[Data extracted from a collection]
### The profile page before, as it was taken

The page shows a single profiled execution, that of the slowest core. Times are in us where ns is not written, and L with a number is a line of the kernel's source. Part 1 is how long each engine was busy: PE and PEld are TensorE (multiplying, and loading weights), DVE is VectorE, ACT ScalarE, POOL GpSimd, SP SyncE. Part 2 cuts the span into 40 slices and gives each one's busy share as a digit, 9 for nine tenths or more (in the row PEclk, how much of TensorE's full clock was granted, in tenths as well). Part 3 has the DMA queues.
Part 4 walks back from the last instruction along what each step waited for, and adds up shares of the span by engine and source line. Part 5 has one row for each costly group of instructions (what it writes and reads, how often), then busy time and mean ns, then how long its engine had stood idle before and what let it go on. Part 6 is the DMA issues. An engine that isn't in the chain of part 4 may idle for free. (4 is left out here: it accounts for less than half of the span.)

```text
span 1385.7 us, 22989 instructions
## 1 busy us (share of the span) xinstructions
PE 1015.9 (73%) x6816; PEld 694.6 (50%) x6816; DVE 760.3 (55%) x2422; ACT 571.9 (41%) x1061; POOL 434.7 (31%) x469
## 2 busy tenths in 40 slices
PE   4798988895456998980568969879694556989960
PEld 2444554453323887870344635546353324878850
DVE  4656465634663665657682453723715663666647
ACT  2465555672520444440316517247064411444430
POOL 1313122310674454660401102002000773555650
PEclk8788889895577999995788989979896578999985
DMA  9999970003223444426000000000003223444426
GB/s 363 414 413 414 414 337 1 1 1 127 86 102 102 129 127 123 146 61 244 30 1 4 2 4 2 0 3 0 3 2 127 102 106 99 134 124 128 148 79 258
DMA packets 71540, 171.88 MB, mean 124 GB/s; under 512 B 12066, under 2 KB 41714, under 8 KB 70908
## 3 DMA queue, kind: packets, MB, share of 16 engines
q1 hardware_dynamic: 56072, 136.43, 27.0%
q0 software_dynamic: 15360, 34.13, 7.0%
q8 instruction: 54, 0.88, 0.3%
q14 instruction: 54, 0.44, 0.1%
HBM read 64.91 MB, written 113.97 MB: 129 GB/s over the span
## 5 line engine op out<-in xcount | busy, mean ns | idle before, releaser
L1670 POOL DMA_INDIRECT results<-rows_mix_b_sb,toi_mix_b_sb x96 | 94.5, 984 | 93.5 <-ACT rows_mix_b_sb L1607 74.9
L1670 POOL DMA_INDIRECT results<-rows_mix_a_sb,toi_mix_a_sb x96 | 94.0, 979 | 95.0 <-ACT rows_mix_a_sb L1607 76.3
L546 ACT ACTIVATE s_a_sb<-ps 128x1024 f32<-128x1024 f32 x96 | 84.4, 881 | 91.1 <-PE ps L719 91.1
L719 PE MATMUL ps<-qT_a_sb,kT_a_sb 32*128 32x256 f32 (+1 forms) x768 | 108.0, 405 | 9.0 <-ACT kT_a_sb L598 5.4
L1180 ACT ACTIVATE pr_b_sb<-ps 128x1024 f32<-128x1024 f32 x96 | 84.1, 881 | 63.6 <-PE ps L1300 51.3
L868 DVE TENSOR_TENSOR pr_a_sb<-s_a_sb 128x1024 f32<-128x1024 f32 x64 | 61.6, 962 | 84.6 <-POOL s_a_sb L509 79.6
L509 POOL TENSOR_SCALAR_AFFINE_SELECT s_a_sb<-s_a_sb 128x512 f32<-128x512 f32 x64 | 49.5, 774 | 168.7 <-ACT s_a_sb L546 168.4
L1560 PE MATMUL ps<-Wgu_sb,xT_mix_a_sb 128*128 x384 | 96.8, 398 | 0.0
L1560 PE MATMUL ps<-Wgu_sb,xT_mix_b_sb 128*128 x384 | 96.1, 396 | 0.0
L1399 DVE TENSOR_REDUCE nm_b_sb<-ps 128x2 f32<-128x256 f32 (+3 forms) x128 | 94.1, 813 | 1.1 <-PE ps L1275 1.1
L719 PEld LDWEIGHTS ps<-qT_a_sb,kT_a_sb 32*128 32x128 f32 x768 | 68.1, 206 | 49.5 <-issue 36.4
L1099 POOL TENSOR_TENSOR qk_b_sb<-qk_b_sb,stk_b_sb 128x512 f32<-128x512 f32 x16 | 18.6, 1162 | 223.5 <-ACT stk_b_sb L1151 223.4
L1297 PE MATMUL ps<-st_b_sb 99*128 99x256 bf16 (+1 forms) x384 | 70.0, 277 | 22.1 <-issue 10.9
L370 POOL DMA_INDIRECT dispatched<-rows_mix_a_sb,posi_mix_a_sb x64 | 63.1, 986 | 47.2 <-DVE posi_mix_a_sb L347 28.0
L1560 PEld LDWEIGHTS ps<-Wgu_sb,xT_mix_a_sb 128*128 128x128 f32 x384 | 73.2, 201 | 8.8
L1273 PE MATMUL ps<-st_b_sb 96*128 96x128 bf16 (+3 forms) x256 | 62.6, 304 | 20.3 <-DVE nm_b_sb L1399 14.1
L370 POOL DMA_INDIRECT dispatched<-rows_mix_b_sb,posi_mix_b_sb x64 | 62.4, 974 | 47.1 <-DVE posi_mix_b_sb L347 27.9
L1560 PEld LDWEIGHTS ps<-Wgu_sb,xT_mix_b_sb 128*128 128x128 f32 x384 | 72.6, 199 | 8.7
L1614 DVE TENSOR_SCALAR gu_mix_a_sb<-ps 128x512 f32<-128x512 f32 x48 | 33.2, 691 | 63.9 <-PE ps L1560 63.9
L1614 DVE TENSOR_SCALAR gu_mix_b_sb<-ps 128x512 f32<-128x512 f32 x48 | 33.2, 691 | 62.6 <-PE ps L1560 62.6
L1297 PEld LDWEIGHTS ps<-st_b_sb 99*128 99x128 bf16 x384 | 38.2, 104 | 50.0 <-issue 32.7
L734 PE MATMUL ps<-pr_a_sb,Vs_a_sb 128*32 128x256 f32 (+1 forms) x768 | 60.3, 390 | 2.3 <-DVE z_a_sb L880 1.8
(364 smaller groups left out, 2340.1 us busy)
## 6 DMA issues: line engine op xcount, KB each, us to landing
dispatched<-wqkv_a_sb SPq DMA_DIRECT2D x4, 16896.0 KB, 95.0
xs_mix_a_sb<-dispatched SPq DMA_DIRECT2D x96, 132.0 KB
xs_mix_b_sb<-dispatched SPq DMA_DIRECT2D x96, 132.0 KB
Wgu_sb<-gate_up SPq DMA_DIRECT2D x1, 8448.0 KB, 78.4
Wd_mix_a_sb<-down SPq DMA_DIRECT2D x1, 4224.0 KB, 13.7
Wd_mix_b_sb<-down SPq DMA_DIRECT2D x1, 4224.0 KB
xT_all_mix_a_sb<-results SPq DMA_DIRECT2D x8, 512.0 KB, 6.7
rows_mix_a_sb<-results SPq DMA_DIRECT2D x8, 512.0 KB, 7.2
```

◆ About this exercise
Write out every line of the data that holds the word "results".

◆ Solution to this problem
L1670 POOL DMA_INDIRECT results<-rows_mix_b_sb,toi_mix_b_sb x96 | 94.5, 984 | 93.5 <-ACT rows_mix_b_sb L1607 74.9
L1670 POOL DMA_INDIRECT results<-rows_mix_a_sb,toi_mix_a_sb x96 | 94.0, 979 | 95.0 <-ACT rows_mix_a_sb L1607 76.3
xT_all_mix_a_sb<-results SPq DMA_DIRECT2D x8, 512.0 KB, 6.7
rows_mix_a_sb<-results SPq DMA_DIRECT2D x8, 512.0 KB, 7.2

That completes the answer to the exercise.